Data for this task —
--

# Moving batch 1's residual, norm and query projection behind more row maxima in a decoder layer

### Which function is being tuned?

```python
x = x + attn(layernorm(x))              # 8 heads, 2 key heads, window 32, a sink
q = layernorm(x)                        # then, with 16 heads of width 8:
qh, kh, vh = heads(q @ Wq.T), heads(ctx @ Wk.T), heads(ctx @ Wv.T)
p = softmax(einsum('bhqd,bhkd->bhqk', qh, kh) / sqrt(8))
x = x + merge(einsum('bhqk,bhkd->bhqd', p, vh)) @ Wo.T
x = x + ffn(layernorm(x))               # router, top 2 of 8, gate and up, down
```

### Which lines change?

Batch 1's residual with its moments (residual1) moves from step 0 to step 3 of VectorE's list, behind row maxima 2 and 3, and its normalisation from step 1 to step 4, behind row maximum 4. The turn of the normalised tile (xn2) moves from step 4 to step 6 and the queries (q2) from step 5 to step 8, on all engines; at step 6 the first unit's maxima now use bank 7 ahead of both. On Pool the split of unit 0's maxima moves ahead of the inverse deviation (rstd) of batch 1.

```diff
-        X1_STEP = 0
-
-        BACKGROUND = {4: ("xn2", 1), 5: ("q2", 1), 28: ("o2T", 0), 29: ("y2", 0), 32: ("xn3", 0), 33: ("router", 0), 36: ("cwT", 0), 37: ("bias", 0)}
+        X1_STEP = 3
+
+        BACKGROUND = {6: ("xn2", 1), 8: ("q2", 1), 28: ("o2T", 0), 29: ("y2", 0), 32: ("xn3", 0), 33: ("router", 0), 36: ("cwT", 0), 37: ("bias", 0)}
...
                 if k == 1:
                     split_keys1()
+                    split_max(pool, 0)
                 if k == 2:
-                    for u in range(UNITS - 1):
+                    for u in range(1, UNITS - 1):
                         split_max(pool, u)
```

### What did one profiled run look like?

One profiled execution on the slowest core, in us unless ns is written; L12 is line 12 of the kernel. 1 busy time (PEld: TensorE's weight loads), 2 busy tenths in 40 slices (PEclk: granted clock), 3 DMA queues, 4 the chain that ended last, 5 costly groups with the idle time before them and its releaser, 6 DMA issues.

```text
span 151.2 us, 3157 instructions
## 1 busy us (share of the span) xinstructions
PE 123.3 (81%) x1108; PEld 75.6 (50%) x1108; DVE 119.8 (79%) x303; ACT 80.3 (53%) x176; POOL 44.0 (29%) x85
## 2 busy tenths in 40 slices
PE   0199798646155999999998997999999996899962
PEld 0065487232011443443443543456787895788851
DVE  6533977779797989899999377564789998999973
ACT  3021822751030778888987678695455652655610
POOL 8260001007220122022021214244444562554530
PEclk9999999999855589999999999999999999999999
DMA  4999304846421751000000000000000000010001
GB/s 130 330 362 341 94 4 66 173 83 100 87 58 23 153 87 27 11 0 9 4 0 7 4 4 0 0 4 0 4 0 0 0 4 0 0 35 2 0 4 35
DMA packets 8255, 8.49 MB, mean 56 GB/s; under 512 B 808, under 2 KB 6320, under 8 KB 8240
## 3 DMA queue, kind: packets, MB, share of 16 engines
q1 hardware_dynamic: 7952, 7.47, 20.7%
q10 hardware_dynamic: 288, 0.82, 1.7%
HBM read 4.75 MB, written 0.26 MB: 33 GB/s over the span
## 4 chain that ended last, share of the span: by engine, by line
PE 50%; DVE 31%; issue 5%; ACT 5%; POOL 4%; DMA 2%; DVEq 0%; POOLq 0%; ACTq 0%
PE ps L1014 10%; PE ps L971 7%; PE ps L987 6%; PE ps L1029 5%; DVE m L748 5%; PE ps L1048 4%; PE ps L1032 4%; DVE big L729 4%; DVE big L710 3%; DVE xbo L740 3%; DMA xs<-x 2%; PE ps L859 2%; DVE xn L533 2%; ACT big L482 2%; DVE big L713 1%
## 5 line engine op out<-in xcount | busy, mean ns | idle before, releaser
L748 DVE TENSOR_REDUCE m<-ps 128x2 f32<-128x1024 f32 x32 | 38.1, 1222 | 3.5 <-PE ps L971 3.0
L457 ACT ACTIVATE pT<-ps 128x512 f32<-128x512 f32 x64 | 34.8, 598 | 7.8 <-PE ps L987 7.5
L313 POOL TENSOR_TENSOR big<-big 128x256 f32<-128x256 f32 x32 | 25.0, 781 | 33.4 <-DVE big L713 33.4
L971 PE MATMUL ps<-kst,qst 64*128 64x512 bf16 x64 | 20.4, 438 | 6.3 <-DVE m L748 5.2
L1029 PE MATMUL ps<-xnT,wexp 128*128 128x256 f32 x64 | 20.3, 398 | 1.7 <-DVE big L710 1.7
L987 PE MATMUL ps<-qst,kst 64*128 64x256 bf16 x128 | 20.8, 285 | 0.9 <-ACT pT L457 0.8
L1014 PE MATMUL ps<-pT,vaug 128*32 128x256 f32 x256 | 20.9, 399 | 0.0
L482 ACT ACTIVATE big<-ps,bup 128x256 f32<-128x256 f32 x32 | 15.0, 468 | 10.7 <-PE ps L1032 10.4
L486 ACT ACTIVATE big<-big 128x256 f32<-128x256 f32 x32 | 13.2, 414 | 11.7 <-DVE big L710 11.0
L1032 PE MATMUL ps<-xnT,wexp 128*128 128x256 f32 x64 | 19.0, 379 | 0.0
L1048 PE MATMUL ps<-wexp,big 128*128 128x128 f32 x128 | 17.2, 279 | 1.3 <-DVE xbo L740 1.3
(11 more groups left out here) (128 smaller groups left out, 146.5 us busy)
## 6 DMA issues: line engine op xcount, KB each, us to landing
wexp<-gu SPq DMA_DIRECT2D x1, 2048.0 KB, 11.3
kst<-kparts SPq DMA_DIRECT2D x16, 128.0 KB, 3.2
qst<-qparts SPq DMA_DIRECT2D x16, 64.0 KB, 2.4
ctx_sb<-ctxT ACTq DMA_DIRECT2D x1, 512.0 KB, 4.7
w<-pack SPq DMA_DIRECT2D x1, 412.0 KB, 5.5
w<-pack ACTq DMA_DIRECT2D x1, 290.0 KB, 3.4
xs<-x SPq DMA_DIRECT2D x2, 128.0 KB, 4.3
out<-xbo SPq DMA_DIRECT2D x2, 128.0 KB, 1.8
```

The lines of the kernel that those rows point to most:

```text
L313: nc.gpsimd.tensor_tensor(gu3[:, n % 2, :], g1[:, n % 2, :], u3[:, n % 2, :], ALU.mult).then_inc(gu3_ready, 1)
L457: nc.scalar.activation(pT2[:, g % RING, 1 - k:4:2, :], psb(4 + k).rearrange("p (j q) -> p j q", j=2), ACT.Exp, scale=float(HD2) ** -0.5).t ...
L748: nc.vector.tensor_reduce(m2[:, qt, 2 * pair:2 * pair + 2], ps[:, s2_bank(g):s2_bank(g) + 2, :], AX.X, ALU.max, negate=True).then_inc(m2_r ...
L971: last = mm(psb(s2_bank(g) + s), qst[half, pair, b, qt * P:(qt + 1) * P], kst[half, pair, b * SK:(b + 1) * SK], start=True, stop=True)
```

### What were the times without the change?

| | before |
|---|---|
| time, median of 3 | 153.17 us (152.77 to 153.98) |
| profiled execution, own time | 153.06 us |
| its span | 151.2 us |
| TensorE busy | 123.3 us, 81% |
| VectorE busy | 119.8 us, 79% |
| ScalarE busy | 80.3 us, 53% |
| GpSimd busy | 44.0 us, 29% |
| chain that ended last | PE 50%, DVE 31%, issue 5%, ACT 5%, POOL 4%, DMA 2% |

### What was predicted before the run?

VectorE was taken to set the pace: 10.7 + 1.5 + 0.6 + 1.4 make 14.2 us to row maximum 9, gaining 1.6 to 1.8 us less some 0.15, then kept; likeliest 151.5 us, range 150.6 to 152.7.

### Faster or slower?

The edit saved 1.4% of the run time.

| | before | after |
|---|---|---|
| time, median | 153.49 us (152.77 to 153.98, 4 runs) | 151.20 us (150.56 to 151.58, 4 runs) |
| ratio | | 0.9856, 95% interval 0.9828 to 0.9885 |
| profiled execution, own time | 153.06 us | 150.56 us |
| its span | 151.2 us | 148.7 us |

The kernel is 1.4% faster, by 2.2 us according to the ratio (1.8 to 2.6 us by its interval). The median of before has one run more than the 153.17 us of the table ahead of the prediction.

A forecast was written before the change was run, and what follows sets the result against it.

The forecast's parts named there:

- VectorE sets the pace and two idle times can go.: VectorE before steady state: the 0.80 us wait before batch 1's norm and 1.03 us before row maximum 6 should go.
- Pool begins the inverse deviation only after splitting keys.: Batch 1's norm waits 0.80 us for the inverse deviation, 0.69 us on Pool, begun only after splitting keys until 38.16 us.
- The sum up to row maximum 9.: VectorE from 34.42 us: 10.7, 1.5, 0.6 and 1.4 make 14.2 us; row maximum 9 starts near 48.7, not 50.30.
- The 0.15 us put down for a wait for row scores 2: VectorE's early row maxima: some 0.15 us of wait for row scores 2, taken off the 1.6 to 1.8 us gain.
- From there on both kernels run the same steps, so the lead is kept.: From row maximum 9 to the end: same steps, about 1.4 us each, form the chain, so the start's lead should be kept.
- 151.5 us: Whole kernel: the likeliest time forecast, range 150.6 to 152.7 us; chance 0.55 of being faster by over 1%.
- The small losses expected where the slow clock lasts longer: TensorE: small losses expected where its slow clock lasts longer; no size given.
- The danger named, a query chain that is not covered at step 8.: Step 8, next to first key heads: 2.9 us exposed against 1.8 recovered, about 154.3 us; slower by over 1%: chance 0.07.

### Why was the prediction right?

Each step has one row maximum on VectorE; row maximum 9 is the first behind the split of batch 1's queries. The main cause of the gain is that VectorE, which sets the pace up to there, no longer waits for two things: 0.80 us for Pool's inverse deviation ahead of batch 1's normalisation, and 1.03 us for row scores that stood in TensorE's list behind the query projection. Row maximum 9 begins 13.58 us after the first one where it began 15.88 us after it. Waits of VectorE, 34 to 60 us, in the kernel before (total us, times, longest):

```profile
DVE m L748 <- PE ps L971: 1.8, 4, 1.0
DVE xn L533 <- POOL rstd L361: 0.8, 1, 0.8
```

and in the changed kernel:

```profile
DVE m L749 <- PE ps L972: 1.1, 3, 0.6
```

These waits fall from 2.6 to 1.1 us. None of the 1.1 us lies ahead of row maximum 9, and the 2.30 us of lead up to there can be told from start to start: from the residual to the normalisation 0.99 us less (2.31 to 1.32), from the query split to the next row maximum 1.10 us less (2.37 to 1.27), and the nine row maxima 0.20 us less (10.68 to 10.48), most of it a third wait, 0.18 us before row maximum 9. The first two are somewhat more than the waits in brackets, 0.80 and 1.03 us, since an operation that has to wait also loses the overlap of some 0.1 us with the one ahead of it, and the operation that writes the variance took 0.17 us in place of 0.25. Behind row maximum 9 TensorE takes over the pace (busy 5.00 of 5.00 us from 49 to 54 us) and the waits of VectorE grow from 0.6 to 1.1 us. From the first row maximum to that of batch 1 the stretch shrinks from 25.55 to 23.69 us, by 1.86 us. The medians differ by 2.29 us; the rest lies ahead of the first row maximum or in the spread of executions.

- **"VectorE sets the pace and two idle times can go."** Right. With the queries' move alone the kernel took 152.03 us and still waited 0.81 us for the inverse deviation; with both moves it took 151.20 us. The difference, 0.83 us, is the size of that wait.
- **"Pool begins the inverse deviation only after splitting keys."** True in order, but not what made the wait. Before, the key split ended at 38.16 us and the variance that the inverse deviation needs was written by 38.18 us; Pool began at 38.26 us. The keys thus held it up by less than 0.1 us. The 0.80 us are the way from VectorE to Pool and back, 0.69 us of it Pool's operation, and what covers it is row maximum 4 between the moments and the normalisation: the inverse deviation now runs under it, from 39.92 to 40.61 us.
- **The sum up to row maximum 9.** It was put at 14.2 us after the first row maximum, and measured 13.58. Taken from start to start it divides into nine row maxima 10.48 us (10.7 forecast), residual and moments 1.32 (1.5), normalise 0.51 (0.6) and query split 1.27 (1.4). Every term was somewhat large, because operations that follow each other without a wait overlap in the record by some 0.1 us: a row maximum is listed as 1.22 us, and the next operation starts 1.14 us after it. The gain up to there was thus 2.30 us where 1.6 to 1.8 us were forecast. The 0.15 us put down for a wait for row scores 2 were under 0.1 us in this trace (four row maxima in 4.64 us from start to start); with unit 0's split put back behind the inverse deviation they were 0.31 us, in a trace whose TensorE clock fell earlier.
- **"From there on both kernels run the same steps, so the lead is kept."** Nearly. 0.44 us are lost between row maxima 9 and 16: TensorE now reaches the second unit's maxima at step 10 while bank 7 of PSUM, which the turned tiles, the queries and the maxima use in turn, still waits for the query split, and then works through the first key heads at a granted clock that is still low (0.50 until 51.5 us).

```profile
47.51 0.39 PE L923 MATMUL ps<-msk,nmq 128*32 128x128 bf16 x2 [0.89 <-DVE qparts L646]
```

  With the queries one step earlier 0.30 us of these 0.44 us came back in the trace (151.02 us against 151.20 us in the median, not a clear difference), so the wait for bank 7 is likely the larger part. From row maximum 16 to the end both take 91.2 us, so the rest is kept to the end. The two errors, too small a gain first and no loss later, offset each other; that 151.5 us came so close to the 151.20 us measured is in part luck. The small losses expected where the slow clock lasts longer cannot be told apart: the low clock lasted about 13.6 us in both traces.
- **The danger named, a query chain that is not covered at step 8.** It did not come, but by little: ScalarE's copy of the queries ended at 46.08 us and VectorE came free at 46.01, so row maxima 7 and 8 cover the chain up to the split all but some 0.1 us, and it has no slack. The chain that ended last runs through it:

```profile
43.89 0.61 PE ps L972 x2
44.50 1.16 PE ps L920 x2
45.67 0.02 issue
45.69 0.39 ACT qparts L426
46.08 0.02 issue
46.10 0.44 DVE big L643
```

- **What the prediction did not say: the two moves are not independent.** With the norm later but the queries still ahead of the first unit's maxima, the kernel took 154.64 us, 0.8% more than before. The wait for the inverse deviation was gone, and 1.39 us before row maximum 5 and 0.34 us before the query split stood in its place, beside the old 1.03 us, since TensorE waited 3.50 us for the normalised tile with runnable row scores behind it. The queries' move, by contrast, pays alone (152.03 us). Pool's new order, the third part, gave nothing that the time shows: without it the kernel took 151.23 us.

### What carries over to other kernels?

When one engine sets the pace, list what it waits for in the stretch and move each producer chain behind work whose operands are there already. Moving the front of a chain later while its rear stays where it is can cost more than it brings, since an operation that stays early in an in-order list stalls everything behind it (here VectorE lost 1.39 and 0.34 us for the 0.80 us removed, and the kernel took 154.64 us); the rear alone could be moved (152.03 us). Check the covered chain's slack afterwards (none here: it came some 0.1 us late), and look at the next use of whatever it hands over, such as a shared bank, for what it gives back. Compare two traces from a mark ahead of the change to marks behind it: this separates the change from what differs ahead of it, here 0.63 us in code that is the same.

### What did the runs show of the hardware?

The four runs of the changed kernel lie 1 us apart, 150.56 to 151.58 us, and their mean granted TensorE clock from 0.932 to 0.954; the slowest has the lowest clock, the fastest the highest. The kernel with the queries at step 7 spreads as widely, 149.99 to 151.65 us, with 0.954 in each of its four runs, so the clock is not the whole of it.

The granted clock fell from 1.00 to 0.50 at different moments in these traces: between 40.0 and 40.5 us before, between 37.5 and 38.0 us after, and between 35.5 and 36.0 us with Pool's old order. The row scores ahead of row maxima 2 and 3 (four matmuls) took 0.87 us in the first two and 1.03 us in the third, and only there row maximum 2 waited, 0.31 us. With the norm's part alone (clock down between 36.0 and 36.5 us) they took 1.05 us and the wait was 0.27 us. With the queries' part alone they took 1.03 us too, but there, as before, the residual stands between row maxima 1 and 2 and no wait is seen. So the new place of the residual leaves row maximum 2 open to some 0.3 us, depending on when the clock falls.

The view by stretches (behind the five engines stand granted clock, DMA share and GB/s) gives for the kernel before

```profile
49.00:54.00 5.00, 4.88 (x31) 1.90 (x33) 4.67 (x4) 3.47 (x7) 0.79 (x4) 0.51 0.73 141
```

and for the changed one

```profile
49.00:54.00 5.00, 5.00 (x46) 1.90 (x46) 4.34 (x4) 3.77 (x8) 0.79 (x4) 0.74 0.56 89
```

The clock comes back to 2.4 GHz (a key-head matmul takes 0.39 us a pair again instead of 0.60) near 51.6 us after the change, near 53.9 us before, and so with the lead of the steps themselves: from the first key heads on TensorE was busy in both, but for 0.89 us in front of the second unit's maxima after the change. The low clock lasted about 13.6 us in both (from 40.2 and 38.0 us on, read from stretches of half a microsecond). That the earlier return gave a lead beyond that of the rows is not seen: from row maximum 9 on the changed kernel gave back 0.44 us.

--

Your assignment — Read through the entries above, and wherever a line holds the string "apart", copy it.

Solved exercise —
  With the queries one step earlier 0.30 us of these 0.44 us came back in the trace (151.02 us against 151.20 us in the median, not a clear difference), so the wait for bank 7 is likely the larger part. From row maximum 16 to the end both take 91.2 us, so the rest is kept to the end. The two errors, too small a gain first and no loss later, offset each other; that 151.5 us came so close to the 151.20 us measured is in part luck. The small losses expected where the slow clock lasts longer cannot be told apart: the low clock lasted about 13.6 us in both traces.
The four runs of the changed kernel lie 1 us apart, 150.56 to 151.58 us, and their mean granted TensorE clock from 0.932 to 0.954; the slowest has the lowest clock, the fastest the highest. The kernel with the queries at step 7 spreads as widely, 149.99 to 151.65 us, with 0.954 in each of its four runs, so the clock is not the whole of it.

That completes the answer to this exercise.